日本国特許出願２００４−１９８８３１号（２００４年７月６日出願）の明細書、請求の範囲、図面および要約を含む全開示内容は、これら全開示内容を参照することによって本出願に合体される。

抗体（イムノグロブリン、またはＩｇとも呼ばれる）蛋白質は生体における有害な抗原の補足及び排除機能を有するため古くから医薬品として利用されてきた。近年では遺伝子工学技術や細胞融合技術の進歩により特異的な抗原に反応する抗体を分子設計し、動物細胞内で発現させることにより均一で高い抗原性を有するモノクローナル抗体の作製が可能となった。これらの抗体蛋白質は細胞培養液中に分泌されることから、比較的容易に分離精製回収することができる。

一般的に、イムノアッセイやイムノブロット解析に利用される抗体蛋白質の場合、通常の蛋白質精製において利用される方法、すなわち硫酸アンモニウムによる沈殿法やイオン交換クロマトグラフィー等を用いることによって、血清、腹水または細胞培養液のような天然生体サンプルから、十分な収量や純度で得ることができる。

一方、高純度を必要とする医薬品または診断薬等に利用される抗体蛋白質の場合、上記のような方法を用いて分離精製するには、様々な分離抽出条件の検討や数多くの他のクロマトグラフィーとの併用を必要とし、また、それぞれの抗体蛋白質に関して精製条件の最適化が必要となり、非常な労力を要する。従って、高純度を必要とする抗体蛋白質の精製の場合、他の夾雑物質から簡便に分離精製するために、抗体蛋白質を特異的に吸着することが可能なアフィニティークロマトグラフィーを用いるのが一般的である。

抗体結合能を有するアフィニティークロマトグラフィーとして最も良く利用されているのが、プロテインＡ、プロテインＧ及びプロテインＬなどの蛋白質を適当な樹脂に固定化した担体によるクロマトグラフィーである。これらの蛋白質の中で特に精製用担体のリガンドとしてよく利用されているのがプロテインＡである。プロテインＡはグラム陽性細菌スタフィロコッカス・アウレウス（Ｓｔａｐｈｙｌｏｃｏｃｃｕｓａｕｒｅｕｓ）によって生産される細胞壁蛋白質の１種であり、約４２，０００の分子量であることが明らかとなっている。その構造は７つの機能ドメイン（アミノ末端からシグナル配列Ｓ、イムノグロブリン結合ドメインＥ、イムノグロブリン結合ドメインＤ，イムノグロブリン結合ドメインＡ、イムノグロブリン結合ドメインＢ、イムノグロブリン結合ドメインＣ、スタフィロコッカス・アウレウス細菌細胞壁結合ドメインＸ）(非特許文献１、２、３参照)から構成されている。プロテインＡの５つのイムノグロブリン結合ドメイン（ドメインＥ、Ｄ、Ａ、Ｂ、Ｃ）は、それぞれイムノグロブリン分子内のＦｃ部分で結合することができる（非特許文献３参照）。

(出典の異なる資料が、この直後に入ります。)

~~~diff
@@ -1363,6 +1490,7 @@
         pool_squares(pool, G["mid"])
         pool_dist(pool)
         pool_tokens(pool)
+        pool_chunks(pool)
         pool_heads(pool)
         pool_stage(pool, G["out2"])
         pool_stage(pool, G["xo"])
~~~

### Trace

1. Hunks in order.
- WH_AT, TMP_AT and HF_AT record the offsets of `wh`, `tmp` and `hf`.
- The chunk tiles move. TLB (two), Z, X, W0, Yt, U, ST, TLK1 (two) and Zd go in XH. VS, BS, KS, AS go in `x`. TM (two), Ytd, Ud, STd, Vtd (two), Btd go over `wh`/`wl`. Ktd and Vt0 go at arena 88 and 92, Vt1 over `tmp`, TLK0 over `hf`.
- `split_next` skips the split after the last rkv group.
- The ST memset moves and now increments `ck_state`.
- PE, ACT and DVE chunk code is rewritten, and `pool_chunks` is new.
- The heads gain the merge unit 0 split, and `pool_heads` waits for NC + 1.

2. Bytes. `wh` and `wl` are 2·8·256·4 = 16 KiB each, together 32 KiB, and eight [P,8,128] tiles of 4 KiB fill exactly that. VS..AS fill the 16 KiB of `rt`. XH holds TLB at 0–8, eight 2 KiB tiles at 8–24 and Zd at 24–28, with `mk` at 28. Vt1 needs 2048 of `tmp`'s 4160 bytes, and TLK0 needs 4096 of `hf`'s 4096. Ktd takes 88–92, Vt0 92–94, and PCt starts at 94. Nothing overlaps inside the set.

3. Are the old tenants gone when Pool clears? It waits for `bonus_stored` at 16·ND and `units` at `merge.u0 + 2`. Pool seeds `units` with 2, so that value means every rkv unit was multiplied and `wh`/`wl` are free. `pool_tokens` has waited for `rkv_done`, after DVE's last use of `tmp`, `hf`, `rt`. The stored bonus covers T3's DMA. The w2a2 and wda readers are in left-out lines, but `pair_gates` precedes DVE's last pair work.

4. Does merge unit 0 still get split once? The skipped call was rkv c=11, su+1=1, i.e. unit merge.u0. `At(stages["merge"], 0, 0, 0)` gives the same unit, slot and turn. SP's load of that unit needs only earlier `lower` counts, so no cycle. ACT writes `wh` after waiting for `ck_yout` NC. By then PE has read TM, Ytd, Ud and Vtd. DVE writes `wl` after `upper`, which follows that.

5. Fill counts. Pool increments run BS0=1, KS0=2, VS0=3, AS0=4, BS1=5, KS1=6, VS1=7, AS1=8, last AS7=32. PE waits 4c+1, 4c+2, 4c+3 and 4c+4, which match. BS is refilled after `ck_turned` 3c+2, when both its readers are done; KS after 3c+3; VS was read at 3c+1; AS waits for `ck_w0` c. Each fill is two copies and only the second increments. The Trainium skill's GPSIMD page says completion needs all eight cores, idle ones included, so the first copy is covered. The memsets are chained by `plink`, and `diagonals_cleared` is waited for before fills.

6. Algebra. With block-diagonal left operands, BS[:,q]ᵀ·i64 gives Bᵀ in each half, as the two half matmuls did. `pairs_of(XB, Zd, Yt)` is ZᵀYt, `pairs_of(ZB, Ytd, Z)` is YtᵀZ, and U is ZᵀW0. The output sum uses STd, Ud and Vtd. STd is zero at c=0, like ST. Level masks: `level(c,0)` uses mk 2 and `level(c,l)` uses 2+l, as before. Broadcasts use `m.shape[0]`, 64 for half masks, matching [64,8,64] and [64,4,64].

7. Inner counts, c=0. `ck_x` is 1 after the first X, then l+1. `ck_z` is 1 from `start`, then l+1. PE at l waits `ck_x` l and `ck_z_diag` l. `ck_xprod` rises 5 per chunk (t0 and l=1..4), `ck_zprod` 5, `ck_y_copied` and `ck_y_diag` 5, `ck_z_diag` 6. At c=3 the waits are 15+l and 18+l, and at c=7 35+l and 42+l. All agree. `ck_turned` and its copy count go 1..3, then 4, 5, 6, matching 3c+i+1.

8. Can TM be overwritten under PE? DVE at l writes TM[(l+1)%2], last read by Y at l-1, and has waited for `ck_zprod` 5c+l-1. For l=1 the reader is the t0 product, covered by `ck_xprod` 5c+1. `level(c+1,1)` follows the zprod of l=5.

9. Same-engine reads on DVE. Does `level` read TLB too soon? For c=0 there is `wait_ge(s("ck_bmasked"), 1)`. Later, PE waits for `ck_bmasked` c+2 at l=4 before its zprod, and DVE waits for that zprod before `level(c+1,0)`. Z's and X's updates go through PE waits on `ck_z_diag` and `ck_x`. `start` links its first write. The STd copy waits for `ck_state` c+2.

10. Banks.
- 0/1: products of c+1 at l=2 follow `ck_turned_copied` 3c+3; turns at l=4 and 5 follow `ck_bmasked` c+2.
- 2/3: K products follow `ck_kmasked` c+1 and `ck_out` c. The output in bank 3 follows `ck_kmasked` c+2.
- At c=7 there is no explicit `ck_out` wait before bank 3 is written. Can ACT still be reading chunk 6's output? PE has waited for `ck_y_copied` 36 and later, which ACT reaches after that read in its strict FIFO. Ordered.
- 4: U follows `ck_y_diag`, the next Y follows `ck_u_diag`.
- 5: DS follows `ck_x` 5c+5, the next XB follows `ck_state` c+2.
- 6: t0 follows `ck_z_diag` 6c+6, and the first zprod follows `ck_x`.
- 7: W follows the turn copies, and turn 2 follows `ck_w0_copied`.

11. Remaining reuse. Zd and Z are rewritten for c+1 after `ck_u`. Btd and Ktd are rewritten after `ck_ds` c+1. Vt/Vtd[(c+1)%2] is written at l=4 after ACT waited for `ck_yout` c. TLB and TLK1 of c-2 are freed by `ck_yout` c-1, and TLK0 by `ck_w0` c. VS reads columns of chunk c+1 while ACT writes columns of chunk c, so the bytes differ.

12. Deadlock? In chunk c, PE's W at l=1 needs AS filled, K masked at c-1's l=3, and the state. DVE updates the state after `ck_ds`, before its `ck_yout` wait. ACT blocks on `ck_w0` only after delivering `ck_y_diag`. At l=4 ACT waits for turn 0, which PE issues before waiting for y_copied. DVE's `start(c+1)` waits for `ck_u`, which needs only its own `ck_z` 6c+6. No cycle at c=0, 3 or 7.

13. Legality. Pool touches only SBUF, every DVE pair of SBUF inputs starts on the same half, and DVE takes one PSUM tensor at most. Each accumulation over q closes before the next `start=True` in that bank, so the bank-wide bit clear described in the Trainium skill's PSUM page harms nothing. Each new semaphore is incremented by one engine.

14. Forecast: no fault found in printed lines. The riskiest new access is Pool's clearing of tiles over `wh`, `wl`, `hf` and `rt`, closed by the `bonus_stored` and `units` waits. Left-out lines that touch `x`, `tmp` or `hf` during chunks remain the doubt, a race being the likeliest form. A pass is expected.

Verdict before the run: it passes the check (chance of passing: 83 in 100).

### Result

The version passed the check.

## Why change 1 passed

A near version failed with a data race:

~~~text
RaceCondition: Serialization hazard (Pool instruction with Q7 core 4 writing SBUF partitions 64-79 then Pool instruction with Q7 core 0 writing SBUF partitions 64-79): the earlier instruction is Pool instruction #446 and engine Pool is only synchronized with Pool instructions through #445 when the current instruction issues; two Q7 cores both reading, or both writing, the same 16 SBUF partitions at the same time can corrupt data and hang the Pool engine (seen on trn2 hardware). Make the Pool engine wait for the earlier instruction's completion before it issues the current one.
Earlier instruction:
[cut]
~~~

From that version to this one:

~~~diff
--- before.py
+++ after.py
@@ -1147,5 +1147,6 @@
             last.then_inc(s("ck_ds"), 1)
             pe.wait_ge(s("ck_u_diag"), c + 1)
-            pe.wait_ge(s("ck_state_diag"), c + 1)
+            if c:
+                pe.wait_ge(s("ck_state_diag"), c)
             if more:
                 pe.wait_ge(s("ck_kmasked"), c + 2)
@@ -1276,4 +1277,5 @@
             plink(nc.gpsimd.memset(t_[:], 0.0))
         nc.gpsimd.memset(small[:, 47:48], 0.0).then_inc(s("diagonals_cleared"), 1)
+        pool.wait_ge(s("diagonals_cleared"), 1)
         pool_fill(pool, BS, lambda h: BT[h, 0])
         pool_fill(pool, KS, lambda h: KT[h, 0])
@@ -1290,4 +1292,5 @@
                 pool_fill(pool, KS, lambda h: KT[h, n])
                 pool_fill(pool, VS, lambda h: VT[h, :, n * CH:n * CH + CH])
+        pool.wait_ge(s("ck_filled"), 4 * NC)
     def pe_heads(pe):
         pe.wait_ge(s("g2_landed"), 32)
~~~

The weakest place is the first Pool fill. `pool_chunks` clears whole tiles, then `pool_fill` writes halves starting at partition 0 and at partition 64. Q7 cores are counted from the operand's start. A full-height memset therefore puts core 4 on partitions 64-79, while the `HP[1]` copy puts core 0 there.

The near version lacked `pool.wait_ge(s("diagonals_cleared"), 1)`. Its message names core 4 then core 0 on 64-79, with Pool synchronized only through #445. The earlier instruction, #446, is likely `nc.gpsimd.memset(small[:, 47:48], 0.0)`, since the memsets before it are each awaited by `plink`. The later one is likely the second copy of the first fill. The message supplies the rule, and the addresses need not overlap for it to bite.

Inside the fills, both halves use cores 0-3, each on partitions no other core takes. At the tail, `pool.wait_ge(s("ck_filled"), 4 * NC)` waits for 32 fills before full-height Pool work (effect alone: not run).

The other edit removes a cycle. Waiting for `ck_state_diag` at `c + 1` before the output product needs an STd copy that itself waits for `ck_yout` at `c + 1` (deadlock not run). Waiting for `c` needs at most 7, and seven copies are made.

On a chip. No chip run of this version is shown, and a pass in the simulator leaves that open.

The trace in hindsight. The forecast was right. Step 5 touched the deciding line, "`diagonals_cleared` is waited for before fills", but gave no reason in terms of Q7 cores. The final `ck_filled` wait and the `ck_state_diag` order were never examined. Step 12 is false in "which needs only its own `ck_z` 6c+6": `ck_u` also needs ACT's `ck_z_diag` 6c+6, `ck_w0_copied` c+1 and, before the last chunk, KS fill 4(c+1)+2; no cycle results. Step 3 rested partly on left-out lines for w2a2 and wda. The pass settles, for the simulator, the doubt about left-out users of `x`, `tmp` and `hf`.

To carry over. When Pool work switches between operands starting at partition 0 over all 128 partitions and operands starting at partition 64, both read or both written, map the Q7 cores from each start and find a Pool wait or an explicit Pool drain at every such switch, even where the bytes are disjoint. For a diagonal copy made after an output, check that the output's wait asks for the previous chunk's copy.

このプロテインＡのイムノグロブリン結合ドメインに対する相対親和性は、ｐＨ、スタフィロコッカス・アウレウス菌株種（Cheung, A.ら Infec. Immun. 1987. 55:843-847）、またイムノグロブリンのクラス（ＩｇＧ，ＩｇＭ，ＩｇＡ，ＩｇＤ，ＩｇＥ）及びサブクラス（ＩｇＧ１，ＩｇＧ２，ＩｇＧ３，ＩｇＧ４，ＩｇＡ１，ＩｇＡ２）などの多くの因子に依存することが知られ、特にイムノグロブリンのクラスではヒトＩｇＧ１、ＩｇＧ２、ＩｇＧ４及びマウスＩｇＧ２ａ、ＩｇＧ２ｂ，ＩｇＧ３のＦｃ部分と強い結合を示す。以上のような性質を持つプロテインＡは、イムノグロブリンとしての抗原結合能力、親和力や性質を損なうことなくイムノグロブリンに結合することができるため、様々な診断、医薬品及び基礎研究に用いられるイムノグロブリン、特にＩｇＧに対し精製用担体のリガンドとして広く使用されている。

また最近では、感作末梢血リンパ球の腫瘍細胞毒性作用を阻害する血清阻止因子（特異抗原、抗体、抗グロブリン及び免疫複合体で構成される）を、プロテインＡに吸着させ腫瘍患者の血清から除去するといった、癌治療への応用にも興味が持たれている（特許文献１−３参照）。さらにＩｇＧ結合活性とは別にプロテインＡは多クローン抗体合成を活性化する働きも有していることから、当初の精製樹脂リガンド用途だけでなく様々なバイオテクノロジー分野における使用用途が期待されている。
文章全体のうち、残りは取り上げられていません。